━━ Input ━━

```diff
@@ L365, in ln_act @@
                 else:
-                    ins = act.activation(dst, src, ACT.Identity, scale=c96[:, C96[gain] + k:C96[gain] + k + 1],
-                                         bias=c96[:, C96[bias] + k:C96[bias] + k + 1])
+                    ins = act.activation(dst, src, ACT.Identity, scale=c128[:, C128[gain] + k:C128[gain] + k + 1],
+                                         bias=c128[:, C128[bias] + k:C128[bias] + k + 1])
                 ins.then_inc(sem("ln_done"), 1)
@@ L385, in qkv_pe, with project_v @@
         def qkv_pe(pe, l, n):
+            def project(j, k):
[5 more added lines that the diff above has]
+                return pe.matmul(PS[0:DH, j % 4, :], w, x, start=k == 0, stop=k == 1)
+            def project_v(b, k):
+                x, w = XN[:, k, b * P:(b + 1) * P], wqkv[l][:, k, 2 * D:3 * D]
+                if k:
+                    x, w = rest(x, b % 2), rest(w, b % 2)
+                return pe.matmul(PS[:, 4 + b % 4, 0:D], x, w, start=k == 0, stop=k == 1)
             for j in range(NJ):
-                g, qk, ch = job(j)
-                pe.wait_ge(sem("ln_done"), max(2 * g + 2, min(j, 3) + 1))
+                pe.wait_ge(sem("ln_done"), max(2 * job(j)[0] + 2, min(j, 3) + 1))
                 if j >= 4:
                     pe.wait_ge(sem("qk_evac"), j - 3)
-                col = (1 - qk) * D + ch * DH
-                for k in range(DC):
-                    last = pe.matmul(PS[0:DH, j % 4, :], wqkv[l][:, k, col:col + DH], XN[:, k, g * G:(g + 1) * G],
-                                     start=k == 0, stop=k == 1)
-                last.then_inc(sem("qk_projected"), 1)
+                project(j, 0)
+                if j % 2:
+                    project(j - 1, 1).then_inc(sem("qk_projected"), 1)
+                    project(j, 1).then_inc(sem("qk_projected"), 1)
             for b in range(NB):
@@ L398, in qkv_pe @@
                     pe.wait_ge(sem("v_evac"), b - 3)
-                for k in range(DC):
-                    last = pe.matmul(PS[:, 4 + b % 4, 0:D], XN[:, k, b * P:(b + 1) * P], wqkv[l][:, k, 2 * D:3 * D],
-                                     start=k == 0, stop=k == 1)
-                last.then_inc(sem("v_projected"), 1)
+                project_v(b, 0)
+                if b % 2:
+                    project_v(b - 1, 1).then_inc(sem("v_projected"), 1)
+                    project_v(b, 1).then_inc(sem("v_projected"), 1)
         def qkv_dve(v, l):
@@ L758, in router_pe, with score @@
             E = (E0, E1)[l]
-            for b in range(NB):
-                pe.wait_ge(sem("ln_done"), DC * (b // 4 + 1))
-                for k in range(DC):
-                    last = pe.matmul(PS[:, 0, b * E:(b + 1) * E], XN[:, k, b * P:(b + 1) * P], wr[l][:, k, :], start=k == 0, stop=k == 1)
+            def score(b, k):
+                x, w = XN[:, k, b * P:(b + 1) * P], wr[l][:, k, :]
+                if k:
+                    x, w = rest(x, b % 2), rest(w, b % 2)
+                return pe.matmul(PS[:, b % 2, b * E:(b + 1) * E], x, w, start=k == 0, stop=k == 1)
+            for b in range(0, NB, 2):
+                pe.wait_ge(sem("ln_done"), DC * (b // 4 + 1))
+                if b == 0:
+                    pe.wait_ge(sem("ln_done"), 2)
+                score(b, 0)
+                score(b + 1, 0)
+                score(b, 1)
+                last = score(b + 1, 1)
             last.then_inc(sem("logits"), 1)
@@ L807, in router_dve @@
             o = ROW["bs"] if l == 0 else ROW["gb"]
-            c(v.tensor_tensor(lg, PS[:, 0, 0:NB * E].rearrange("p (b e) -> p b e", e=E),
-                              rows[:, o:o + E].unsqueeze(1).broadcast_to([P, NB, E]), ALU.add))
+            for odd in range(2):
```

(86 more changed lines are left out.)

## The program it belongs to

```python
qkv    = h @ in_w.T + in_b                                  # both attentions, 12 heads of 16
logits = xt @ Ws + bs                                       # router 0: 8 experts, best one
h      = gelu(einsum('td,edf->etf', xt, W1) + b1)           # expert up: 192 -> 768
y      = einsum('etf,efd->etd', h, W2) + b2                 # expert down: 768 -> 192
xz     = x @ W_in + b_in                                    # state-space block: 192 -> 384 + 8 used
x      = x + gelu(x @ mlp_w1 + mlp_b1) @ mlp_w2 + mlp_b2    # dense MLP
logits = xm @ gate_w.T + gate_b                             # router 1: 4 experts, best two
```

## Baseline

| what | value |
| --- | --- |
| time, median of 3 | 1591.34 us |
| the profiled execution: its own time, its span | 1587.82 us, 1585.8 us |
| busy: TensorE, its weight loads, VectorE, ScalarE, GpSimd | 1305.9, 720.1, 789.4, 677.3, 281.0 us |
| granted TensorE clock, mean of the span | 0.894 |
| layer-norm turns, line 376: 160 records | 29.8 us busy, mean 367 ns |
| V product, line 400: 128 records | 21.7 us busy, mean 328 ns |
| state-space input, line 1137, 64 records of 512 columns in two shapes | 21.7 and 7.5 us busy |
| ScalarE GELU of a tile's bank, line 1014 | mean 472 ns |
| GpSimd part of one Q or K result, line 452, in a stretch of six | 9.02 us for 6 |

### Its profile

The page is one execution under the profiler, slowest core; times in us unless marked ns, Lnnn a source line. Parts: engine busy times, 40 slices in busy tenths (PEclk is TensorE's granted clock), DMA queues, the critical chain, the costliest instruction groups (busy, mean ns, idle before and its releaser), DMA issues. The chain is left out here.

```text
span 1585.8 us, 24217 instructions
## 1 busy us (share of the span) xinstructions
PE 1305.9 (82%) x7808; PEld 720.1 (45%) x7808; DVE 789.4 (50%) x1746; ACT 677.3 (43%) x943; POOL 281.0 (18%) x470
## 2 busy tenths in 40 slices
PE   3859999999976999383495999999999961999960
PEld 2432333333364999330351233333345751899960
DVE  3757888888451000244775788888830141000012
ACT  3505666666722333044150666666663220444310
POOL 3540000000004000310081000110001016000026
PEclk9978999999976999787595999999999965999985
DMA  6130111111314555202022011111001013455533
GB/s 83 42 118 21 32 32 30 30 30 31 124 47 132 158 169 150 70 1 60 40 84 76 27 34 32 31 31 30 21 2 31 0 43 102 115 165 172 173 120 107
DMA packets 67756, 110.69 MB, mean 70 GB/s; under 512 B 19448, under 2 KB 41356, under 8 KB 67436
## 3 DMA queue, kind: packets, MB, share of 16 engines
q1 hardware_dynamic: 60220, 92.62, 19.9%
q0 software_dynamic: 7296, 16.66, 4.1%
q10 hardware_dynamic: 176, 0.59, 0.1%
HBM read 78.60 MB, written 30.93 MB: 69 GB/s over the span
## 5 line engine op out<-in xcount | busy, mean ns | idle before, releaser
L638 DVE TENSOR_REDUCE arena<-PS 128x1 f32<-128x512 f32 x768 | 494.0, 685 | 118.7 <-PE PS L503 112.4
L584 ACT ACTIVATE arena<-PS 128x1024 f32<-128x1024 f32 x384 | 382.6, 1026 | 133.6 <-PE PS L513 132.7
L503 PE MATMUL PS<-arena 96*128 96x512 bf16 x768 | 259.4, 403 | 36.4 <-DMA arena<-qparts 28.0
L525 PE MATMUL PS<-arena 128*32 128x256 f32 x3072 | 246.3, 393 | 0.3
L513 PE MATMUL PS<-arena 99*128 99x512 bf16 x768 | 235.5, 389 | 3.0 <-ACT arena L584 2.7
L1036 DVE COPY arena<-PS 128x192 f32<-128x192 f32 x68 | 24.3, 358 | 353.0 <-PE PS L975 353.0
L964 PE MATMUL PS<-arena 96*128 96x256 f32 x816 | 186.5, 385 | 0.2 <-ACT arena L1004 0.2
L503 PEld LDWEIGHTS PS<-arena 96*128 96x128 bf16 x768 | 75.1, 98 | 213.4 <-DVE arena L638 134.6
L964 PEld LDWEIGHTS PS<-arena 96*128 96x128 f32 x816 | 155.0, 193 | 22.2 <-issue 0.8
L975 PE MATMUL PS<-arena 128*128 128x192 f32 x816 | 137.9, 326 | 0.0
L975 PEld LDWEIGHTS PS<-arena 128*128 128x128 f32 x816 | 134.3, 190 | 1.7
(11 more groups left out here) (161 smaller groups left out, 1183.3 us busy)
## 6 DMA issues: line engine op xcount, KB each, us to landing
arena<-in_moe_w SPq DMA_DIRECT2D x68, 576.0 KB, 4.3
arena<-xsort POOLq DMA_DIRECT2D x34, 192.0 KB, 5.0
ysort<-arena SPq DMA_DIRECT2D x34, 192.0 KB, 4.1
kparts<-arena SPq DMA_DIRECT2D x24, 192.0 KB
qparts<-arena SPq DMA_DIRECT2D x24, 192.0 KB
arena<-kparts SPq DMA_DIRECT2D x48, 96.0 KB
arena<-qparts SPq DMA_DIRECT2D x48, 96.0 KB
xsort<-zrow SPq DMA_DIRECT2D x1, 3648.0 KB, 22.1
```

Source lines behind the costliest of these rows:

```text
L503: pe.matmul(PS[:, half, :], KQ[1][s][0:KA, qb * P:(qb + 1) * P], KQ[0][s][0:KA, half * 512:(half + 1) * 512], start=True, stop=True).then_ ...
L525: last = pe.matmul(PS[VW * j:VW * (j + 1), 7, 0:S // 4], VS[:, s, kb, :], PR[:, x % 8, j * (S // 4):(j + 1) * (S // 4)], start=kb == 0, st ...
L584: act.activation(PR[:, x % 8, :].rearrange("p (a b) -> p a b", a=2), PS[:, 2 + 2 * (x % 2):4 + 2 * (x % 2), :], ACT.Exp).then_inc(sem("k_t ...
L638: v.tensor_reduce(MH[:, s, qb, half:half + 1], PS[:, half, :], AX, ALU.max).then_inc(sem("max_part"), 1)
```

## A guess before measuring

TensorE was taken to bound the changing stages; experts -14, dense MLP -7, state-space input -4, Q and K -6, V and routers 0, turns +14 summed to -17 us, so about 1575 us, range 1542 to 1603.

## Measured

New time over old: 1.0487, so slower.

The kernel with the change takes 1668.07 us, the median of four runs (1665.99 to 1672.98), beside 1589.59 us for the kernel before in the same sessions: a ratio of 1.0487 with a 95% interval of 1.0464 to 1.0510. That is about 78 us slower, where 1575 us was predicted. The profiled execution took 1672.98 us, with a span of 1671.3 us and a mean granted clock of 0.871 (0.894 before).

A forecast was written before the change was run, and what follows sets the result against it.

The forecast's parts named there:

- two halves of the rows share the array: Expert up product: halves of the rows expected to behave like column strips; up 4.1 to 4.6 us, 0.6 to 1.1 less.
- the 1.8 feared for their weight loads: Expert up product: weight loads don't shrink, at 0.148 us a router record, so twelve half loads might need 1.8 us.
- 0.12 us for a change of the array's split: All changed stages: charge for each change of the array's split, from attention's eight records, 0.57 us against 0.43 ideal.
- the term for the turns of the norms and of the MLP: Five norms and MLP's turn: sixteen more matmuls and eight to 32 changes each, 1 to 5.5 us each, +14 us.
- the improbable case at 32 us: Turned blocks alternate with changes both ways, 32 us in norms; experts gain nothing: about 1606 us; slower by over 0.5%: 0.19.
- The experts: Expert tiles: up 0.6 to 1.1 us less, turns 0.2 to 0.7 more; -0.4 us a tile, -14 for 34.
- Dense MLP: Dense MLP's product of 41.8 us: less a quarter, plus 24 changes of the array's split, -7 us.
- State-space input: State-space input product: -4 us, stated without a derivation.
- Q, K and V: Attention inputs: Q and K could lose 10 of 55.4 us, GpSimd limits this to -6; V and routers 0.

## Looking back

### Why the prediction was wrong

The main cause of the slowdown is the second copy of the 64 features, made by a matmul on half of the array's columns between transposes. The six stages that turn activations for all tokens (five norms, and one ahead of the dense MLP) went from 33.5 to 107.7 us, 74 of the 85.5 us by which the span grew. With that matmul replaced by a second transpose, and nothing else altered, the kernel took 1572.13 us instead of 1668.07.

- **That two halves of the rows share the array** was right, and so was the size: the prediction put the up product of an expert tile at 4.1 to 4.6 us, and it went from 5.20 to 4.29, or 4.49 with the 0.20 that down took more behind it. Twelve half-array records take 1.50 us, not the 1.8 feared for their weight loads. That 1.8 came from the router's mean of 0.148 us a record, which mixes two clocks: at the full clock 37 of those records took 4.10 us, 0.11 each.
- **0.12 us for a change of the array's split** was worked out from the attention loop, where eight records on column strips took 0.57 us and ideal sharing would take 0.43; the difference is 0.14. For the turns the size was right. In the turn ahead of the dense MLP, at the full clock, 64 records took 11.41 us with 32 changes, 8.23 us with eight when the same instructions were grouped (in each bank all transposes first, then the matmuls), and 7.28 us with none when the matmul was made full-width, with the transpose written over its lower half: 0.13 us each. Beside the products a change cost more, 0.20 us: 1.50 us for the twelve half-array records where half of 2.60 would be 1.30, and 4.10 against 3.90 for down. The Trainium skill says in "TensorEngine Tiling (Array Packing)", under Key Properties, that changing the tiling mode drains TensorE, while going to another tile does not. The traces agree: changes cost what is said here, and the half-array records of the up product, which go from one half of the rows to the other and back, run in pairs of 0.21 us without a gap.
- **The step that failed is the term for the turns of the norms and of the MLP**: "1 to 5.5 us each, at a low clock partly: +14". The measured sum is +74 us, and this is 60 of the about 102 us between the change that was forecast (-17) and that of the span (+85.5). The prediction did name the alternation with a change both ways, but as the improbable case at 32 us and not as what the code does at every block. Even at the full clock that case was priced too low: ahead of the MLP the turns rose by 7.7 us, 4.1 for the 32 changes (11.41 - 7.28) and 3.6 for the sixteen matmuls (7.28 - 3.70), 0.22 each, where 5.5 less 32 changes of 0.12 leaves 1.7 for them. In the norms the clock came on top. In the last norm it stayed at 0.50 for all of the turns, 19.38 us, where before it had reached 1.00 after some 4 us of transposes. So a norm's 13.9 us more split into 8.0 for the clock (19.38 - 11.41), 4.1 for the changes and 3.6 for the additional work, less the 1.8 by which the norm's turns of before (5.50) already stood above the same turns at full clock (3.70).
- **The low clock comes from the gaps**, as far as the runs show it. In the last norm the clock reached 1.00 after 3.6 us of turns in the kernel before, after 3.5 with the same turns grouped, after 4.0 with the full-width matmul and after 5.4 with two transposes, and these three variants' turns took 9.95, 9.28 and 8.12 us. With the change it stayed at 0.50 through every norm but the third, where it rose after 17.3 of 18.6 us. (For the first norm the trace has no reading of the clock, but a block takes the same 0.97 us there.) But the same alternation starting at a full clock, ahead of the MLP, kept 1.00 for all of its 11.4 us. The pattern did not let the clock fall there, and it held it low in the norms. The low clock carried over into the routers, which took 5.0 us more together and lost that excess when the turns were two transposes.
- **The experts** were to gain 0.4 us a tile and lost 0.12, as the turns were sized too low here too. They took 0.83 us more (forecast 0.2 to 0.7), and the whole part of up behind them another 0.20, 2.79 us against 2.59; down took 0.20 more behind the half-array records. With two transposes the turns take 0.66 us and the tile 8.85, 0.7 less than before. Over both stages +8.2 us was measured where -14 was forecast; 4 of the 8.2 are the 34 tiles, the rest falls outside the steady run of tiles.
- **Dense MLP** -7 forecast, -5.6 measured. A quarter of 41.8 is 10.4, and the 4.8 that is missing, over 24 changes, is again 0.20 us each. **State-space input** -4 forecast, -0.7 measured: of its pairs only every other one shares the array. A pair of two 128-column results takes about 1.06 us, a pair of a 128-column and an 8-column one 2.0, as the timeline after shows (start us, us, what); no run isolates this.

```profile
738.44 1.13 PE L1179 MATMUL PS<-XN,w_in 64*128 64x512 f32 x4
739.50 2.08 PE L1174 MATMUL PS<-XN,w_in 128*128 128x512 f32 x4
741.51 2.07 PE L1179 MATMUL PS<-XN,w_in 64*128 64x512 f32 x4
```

━━━

= Task to complete =
Give back, exactly as written, the stretch from the line with "A forecast was" through the line with "### Why the prediction was wrong", and no other lines from the records above.

= Reply =
A forecast was written before the change was run, and what follows sets the result against it.

The forecast's parts named there:

- two halves of the rows share the array: Expert up product: halves of the rows expected to behave like column strips; up 4.1 to 4.6 us, 0.6 to 1.1 less.
- the 1.8 feared for their weight loads: Expert up product: weight loads don't shrink, at 0.148 us a router record, so twelve half loads might need 1.8 us.
- 0.12 us for a change of the array's split: All changed stages: charge for each change of the array's split, from attention's eight records, 0.57 us against 0.43 ideal.
- the term for the turns of the norms and of the MLP: Five norms and MLP's turn: sixteen more matmuls and eight to 32 changes each, 1 to 5.5 us each, +14 us.
- the improbable case at 32 us: Turned blocks alternate with changes both ways, 32 us in norms; experts gain nothing: about 1606 us; slower by over 0.5%: 0.19.
- The experts: Expert tiles: up 0.6 to 1.1 us less, turns 0.2 to 0.7 more; -0.4 us a tile, -14 for 34.
- Dense MLP: Dense MLP's product of 41.8 us: less a quarter, plus 24 changes of the array's split, -7 us.
- State-space input: State-space input product: -4 us, stated without a derivation.
- Q, K and V: Attention inputs: Q and K could lose 10 of 55.4 us, GpSimd limits this to -6; V and routers 0.

## Looking back

### Why the prediction was wrong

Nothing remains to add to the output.